> _WHAT NEEDS TO BE DONE_
Report each line of the data below in which "four" appears.

> _DATASET_
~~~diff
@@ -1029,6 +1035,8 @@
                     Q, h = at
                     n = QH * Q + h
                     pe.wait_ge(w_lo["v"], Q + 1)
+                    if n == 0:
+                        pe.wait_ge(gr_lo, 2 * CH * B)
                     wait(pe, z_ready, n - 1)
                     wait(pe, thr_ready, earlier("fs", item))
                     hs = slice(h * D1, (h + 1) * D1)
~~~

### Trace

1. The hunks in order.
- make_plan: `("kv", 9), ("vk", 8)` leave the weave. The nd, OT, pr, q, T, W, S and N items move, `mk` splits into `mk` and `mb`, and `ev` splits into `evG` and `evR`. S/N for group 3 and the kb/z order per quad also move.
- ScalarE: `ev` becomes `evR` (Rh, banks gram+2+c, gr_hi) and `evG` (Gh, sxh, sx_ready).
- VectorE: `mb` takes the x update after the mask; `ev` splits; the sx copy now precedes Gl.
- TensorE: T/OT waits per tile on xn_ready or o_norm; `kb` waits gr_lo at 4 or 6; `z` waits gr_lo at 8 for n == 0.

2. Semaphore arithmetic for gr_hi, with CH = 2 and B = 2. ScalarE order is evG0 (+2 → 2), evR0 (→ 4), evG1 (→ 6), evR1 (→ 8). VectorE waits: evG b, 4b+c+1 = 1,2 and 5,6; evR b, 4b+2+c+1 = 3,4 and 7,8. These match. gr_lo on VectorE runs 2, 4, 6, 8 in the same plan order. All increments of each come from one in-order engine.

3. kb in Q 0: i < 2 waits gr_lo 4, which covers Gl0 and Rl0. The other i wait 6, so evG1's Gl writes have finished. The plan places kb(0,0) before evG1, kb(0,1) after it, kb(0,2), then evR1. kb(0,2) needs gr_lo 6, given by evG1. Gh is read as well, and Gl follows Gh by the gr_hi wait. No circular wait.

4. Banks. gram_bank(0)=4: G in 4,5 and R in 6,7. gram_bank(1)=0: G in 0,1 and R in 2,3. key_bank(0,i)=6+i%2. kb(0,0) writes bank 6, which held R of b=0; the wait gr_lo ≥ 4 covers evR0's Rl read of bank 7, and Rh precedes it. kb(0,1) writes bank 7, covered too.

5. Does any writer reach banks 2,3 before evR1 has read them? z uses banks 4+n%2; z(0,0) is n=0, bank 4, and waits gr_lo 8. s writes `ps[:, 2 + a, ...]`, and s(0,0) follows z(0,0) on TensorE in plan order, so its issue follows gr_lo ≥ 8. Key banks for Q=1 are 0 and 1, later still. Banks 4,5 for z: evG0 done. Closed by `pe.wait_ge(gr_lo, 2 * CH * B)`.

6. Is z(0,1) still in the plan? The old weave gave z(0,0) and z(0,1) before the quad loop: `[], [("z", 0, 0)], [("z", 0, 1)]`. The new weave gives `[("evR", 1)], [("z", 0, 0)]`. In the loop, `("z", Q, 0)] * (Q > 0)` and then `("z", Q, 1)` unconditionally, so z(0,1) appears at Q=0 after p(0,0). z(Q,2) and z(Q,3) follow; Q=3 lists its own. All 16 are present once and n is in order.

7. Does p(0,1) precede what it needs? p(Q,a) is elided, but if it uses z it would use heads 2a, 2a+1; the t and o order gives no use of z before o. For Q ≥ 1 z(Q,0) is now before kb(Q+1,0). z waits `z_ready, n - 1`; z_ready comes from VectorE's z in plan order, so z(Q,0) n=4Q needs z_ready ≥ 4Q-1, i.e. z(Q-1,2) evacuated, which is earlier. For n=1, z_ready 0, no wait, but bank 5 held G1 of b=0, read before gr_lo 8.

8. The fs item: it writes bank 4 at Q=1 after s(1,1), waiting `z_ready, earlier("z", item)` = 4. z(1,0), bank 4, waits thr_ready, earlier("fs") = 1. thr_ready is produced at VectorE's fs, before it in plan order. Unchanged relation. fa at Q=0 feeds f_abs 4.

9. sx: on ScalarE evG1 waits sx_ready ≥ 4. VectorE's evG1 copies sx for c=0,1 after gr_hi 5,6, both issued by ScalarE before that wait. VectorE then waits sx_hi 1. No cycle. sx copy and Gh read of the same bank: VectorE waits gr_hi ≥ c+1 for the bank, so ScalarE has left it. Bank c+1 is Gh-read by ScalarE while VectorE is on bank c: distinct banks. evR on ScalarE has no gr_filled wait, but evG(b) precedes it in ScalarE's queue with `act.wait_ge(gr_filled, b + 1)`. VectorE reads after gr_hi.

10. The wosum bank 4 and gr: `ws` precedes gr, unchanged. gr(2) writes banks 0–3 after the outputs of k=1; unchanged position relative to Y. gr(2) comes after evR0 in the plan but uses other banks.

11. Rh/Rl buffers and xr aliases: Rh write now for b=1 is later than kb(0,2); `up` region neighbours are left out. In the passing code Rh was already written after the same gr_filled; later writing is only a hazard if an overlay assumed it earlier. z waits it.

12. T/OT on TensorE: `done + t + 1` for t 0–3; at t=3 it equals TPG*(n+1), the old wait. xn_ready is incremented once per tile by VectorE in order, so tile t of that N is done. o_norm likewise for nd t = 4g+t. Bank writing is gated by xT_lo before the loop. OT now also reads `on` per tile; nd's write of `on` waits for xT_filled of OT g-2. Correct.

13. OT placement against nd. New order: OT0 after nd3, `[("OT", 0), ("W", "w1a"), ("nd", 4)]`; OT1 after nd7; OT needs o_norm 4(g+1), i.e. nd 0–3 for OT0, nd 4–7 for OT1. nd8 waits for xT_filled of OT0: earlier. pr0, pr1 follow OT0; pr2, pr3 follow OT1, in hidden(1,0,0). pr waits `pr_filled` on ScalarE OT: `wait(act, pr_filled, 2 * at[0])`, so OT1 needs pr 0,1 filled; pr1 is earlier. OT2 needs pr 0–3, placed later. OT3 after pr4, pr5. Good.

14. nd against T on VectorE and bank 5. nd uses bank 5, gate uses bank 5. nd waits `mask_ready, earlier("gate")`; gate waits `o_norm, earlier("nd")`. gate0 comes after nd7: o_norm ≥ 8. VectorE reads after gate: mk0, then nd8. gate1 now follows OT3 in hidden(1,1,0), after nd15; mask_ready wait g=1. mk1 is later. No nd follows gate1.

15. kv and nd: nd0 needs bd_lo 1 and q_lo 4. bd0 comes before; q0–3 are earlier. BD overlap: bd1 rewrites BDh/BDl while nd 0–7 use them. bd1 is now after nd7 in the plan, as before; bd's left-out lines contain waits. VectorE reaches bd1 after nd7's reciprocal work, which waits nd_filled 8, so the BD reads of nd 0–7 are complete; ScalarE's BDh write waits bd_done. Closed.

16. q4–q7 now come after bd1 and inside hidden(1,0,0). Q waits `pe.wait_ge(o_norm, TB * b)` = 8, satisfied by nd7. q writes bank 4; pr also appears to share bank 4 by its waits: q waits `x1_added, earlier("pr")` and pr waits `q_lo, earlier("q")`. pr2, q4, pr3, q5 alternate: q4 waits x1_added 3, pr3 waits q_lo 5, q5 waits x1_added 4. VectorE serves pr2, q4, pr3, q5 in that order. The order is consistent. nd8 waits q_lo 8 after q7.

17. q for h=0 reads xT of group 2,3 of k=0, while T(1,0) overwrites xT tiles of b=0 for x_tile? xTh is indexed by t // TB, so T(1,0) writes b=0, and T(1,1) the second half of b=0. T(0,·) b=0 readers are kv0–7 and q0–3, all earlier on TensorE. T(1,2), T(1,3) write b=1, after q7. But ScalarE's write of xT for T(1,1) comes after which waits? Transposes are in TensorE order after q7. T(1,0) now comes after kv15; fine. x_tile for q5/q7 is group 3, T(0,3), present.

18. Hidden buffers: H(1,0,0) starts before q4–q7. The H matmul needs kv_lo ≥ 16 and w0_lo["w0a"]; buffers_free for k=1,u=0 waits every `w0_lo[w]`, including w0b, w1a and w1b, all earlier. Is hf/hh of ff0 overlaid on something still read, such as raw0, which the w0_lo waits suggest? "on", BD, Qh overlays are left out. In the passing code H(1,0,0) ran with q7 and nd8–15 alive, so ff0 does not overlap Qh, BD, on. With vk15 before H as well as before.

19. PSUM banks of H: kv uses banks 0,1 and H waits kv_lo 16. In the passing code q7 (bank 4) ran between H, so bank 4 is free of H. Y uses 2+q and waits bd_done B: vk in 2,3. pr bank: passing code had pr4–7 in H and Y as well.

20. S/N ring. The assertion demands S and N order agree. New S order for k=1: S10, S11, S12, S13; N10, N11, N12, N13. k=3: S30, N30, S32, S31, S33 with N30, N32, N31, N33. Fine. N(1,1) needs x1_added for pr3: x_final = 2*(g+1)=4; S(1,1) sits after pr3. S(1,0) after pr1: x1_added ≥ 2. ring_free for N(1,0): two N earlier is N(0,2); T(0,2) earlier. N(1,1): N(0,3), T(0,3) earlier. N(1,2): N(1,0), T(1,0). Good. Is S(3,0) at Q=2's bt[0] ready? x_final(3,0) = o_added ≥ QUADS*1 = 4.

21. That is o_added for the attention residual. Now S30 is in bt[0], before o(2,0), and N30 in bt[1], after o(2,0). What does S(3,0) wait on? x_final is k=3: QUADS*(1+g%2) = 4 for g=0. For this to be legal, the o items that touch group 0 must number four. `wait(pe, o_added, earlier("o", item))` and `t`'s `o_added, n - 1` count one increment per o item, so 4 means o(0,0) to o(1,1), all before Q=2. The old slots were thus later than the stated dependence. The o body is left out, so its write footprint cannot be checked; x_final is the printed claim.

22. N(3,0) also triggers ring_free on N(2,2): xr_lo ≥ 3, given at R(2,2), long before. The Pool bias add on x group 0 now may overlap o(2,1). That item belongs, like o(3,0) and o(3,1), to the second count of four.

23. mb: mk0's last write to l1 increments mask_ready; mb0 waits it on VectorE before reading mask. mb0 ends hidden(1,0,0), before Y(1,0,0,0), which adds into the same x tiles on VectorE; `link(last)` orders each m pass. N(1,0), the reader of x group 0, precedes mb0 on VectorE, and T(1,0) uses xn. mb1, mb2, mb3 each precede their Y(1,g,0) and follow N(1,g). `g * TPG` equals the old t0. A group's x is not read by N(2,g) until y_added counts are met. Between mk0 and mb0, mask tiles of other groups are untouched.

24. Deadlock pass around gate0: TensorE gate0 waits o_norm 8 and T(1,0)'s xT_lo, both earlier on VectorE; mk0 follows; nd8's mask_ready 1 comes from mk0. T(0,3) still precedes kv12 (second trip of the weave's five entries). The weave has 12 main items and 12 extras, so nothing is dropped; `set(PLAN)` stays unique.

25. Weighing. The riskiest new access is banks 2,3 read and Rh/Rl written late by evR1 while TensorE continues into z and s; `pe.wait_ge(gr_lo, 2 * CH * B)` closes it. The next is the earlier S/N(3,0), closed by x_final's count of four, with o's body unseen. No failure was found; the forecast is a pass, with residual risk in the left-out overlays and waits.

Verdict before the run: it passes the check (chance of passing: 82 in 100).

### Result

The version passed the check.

> _ANSWER FOR THIS EXERCISE_
21. That is o_added for the attention residual. Now S30 is in bt[0], before o(2,0), and N30 in bt[1], after o(2,0). What does S(3,0) wait on? x_final is k=3: QUADS*(1+g%2) = 4 for g=0. For this to be legal, the o items that touch group 0 must number four. `wait(pe, o_added, earlier("o", item))` and `t`'s `o_added, n - 1` count one increment per o item, so 4 means o(0,0) to o(1,1), all before Q=2. The old slots were thus later than the stated dependence. The o body is left out, so its write footprint cannot be checked; x_final is the printed claim.
22. N(3,0) also triggers ring_free on N(2,2): xr_lo ≥ 3, given at R(2,2), long before. The Pool bias add on x group 0 now may overlap o(2,1). That item belongs, like o(3,0) and o(3,1), to the second count of four.
25. Weighing. The riskiest new access is banks 2,3 read and Rh/Rl written late by evR1 while TensorE continues into z and s; `pe.wait_ge(gr_lo, 2 * CH * B)` closes it. The next is the earlier S/N(3,0), closed by x_final's count of four, with o's body unseen. No failure was found; the forecast is a pass, with residual risk in the left-out overlays and waits.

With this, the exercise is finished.